Part 2: “Was Kami Excel Truly the Villain?—From Savior to Negative Legacy”
Kami Excel was not evil; it was a necessary—and culturally specific—solution of its time. The real issue was the organization’s inability to govern what frontline teams created.
Part 3: “The Light and Shadow of Modern Citizen-Development Platforms”
RPA, no-code, and low-code platforms spread thanks to an executive-friendly “visualization bias,” yet they easily turn into black boxes and risk becoming worse liabilities than Kami Excel ever was.
Part 4: “The Legacy That Generative AI Saves—and the Legacy It Abandons”

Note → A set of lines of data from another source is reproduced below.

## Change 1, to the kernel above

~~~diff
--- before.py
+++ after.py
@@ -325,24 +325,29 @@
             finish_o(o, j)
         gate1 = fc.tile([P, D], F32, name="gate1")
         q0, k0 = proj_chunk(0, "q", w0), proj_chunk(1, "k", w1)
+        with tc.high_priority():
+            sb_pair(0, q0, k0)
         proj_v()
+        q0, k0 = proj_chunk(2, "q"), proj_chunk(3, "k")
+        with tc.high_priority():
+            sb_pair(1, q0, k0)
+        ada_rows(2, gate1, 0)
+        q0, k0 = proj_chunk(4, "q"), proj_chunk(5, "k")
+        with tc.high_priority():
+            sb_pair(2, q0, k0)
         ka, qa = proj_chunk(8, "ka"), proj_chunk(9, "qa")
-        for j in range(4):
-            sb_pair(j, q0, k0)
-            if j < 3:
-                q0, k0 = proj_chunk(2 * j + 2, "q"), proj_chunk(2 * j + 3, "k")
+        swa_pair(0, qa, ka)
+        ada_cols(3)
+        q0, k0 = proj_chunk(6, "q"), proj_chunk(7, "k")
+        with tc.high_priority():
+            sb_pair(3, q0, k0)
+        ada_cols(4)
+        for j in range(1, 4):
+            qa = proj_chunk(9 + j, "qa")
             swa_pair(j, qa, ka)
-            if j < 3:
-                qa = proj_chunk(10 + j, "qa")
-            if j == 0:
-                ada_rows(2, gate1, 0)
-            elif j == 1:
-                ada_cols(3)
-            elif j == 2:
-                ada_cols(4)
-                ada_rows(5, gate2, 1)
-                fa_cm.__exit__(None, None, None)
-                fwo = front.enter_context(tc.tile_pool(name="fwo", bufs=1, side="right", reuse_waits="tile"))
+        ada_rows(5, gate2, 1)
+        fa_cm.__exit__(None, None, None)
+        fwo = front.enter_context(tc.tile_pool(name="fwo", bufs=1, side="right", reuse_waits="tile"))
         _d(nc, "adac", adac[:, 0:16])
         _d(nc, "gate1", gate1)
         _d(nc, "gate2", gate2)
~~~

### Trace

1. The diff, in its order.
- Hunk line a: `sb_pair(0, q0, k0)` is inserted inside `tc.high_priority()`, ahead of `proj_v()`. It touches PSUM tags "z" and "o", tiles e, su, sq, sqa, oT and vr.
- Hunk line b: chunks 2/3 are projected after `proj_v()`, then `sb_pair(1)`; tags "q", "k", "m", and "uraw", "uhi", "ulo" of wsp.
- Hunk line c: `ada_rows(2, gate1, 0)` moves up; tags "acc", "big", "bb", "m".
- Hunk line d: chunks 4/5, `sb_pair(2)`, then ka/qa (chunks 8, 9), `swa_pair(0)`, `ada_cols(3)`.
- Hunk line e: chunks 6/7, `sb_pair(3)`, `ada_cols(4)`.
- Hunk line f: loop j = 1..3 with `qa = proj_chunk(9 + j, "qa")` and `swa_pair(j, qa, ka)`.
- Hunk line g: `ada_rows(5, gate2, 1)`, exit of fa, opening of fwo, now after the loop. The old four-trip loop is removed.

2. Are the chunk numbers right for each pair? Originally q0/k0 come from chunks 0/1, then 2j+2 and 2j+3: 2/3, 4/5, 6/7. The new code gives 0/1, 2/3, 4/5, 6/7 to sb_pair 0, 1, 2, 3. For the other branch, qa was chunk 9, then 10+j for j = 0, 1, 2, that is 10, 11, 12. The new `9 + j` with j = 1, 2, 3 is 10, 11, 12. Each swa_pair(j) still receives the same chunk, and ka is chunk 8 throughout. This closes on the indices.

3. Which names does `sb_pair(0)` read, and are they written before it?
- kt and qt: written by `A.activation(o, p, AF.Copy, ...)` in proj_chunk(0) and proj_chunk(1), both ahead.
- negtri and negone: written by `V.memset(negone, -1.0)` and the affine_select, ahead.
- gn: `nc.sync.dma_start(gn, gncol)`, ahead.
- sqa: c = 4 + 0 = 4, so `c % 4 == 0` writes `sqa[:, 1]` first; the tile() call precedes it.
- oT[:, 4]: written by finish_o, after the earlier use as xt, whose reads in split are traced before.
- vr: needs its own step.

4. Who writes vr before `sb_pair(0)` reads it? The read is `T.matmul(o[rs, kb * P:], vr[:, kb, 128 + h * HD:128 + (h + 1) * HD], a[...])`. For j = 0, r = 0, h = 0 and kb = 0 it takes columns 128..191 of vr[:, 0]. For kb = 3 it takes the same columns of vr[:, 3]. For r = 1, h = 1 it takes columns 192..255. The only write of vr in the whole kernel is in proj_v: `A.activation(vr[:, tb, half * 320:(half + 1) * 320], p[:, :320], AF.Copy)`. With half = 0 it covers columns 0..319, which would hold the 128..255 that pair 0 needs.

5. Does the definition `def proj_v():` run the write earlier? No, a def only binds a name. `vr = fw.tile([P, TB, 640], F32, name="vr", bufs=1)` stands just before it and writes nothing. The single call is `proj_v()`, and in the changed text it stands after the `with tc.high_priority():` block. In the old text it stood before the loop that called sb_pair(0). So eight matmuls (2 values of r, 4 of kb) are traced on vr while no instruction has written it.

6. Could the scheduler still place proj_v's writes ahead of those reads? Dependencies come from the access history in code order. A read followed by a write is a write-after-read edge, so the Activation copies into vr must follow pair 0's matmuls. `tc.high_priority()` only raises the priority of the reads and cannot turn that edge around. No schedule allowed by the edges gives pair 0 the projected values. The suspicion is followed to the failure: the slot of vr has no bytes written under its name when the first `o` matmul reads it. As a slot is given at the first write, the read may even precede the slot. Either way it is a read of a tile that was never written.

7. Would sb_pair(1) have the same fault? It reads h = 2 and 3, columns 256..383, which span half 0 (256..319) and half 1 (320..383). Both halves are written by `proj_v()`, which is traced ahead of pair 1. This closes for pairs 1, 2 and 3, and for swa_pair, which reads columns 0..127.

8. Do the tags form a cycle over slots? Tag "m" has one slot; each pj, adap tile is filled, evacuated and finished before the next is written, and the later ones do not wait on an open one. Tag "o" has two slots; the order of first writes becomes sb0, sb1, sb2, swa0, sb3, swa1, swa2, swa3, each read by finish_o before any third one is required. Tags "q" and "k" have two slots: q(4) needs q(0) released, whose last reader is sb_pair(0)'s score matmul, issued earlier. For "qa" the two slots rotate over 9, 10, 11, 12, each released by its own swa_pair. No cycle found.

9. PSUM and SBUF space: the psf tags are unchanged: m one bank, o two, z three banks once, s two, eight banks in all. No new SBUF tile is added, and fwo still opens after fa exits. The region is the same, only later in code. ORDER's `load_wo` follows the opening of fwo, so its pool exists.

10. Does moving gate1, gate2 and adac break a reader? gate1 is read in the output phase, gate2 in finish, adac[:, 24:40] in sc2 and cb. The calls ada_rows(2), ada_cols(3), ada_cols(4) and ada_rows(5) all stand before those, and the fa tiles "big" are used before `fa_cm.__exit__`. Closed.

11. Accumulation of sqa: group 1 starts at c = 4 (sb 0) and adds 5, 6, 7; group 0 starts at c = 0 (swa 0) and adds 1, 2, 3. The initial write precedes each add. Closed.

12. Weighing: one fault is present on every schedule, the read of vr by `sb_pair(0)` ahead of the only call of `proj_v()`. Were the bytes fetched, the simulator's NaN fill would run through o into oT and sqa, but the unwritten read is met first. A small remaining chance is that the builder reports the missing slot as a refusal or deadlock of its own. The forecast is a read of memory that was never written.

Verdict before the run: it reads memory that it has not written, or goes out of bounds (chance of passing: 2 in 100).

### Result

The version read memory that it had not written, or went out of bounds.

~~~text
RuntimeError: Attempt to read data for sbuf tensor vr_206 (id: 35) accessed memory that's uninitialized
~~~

We can decipher and port code with generative AI, but no-code or RPA assets resist rescue. The debts that remain will be those “never written as code.”
Part 5: “Citizen Development Isn’t Omnipotent—It Is “Draft Development””
Citizen development should not ship production systems; its value lies in making requirements visible as a living draft.
Part 6: “Misaligned Vantage Points Mass-Produce Negative Legacy”
Liabilities proliferate not because of tooling but because top management—which ought to be long-term by design—chases short-term wins. Executives, frontline teams, and IT each must own their share of responsibility.
Part 7: “Legacy Will Keep Being Born—Tame It Anyway: A Future Vision for Citizen Development”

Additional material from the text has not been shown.